Per la Giornata della memoria, 27 gennaio 2017
«Se non sai dove stai andando, puoi sempre sapere da dove vieni» (Israel Lau)
Oggi fermiamoci. Ricordiamo che l’irritazione nei confronti di chi è diverso è destinata a degenerare, sempre. È un’illusione contenere le idee velenose che infestano il passato e i giorni nostri. Sono stati diversi gli inizi della shoah: si cominciò dai disabili, in particolare dai bambini (il progetto T4 è del 1939 mentre si iniziò a parlare di ‘soluzione finale’ alla fine del 1940); il disprezzo degli ebrei era risalente (caso Dreyfus, 1894); la politica era inquinata da semplificazioni e violenza, nonostante i progressi.
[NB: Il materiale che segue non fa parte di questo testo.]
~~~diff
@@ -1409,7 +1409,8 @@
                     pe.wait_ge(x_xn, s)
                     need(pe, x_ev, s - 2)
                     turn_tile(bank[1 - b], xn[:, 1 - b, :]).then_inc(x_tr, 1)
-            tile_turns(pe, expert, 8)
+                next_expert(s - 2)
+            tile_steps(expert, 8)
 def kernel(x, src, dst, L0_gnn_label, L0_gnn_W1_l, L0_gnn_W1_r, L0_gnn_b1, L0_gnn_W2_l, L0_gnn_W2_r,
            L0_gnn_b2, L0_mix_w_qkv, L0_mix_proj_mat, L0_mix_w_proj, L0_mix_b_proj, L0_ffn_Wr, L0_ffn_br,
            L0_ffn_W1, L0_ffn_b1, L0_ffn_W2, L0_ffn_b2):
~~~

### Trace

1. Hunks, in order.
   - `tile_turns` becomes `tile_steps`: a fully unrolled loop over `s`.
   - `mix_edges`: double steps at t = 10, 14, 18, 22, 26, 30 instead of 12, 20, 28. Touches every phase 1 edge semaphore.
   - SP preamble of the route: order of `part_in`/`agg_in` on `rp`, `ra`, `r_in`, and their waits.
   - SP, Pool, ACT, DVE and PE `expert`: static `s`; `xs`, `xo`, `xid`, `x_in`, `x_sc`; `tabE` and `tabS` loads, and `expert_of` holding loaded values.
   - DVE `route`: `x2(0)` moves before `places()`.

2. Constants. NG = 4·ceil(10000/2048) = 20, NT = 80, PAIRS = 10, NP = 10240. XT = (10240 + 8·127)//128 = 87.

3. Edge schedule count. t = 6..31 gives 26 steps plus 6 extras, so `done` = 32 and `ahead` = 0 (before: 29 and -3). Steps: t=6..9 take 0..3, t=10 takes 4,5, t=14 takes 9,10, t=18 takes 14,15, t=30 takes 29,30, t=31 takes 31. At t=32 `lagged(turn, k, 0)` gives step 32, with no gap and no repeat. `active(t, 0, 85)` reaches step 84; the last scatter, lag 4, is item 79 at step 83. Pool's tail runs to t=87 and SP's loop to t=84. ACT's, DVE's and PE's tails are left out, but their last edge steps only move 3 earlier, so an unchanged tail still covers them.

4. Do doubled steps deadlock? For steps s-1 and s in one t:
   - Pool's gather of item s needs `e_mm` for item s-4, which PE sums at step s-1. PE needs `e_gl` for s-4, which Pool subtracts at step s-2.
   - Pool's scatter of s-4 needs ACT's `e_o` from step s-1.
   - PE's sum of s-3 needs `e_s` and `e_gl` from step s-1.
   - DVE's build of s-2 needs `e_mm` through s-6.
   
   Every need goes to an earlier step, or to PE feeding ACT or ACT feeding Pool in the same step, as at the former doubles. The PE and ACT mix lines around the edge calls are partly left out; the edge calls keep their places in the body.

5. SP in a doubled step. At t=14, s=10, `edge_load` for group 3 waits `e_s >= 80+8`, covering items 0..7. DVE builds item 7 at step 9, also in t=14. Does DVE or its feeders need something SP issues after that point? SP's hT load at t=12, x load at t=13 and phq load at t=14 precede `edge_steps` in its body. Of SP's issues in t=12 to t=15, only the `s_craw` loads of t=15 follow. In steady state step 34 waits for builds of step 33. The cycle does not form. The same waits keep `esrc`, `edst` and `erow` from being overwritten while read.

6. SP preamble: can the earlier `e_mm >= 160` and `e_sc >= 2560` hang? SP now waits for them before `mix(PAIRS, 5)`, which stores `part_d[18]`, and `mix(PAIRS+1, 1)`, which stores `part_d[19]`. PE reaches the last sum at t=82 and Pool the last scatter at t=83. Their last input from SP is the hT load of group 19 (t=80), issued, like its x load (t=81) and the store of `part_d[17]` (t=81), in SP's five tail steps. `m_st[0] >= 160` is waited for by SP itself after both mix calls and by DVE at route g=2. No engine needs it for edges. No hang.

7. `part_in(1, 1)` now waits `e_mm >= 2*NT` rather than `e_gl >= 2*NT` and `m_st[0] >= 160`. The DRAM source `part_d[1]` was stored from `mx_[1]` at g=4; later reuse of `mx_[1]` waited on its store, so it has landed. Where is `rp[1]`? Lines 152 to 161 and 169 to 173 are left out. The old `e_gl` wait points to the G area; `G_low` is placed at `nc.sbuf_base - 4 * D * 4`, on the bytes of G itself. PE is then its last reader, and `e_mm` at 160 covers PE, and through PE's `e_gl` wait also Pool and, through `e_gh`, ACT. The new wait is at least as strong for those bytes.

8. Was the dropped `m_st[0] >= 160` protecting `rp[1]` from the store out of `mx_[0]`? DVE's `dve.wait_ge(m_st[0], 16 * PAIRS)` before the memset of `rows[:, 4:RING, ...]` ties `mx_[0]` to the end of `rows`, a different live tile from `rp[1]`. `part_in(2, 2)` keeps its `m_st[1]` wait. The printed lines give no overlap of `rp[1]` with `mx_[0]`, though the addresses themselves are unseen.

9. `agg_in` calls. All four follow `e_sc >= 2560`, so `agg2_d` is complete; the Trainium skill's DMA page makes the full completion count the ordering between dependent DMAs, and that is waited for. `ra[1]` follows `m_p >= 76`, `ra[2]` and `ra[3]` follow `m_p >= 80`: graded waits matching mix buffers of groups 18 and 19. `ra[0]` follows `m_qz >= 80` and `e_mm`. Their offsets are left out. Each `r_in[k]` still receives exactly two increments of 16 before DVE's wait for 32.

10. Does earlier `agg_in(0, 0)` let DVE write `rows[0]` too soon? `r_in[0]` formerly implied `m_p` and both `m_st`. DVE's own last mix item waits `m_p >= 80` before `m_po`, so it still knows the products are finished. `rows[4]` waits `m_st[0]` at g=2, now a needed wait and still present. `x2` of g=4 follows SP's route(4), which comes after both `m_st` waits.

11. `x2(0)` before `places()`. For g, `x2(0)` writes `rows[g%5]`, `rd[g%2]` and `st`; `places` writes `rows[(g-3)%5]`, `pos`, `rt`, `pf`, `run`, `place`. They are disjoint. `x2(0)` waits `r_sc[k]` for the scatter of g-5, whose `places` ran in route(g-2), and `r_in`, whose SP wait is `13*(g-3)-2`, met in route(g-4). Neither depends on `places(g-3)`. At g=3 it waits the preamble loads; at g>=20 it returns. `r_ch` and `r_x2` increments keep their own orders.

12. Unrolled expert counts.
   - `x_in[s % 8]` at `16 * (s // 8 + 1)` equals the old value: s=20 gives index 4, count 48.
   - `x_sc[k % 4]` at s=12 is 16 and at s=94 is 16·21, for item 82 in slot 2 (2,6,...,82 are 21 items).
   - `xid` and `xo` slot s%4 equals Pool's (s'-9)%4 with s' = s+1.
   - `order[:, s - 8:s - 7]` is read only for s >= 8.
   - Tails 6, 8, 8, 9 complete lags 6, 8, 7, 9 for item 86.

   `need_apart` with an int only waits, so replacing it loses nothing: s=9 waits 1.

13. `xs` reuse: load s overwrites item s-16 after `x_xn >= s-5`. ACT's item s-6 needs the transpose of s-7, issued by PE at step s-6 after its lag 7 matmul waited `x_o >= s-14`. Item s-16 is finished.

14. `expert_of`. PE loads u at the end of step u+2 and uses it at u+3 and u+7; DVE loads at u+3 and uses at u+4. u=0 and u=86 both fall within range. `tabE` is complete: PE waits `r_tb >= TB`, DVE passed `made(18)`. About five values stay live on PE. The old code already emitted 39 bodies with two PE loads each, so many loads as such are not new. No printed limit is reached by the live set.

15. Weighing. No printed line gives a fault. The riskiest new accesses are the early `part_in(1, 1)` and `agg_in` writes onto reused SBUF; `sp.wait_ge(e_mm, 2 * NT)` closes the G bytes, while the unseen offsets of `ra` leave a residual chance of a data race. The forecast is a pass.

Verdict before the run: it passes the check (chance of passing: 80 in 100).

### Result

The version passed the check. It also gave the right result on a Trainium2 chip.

Nelle colorate città europee, si cominciarono a togliere i colori, ad uno ad uno. Viene in mente il famoso sermone del pastore Niemöller:
“Prima di tutto vennero a prendere gli zingari, e fui contento, perché rubacchiavano. Poi vennero a prendere gli ebrei, e stetti zitto, perché mi stavano antipatici. Poi vennero a prendere gli omosessuali, e fui sollevato, perché mi erano fastidiosi. Poi vennero a prendere i comunisti, e io non dissi niente, perché non ero comunista. Un giorno vennero a prendere me, e non c’era rimasto nessuno a protestare”
(Martin Niemöller, teologo tedesco, oppositore del nazismo, sopravvissuto ai campi di concentramento).
Cogliamo i segni dei nostri tempi. L’orrore nazista ha portato alle estreme conseguenze tutte quelle irrazionali irritazioni verso chi diverso, debole, marginale, “sbagliato”. Ci si può incamminare su quella strada senza accorgersene, quando ci si ripiega su se stessi e ci si considera irrilevanti nel mondo, come polvere, spinta da una forza. Hannah Arendt, filosofa ebrea dall’intelletto fine, parlò di “banalità del male”: lo sterminio nazista fu una grande macchina di morte i cui ingranaggi erano persone mediocri, non dei super-cattivi, che registravano meticolosamente i propri successi personali e gli avanzamenti nella gerarchia. La vita non è questione di forze. La sopraffazione dell’altro deve essere bandita dalle nostre menti. Questa avviene quando ci lamentiamo degli altri, avvertiti come un peso; quando scarichiamo le frustrazioni della nostra vita su un “sistema” sentito come ostile, che ci illudiamo possa essere sistemato solo con una forza furiosa. Si alimentano paure immotivate. Molti augurano le peggiori sciagure a chi è straniero, a chi è rom. Tanto rigore, che diventa crudeltà, offende gli omosessuali: si spera che le parole chiare di papa Francesco abbiano scalfito quel rigore. Sui disabili sembra tacersi, nella forma dell’indifferenza, quando non sono soggetti a bullismo o a vessazioni verbali, anche in nutrite platee: è più diffusa di quanto si creda l’idea che siano inutili. Gli anziani sono messi ai margini, destinatari di tanti pregiudizi: tolgono lavoro; le pensioni pesano troppo; non si aggiornano. La resistente francese Germaine Tillion raccontò che sua madre di settanta anni fu mandata nella camera a gas solo perché aveva i capelli bianchi.
Tanti sono i morbi che potrebbero guarirsi nella mentalità odierna al racconto degli anziani che hanno vissuto la guerra e dei sopravvissuti allo sterminio.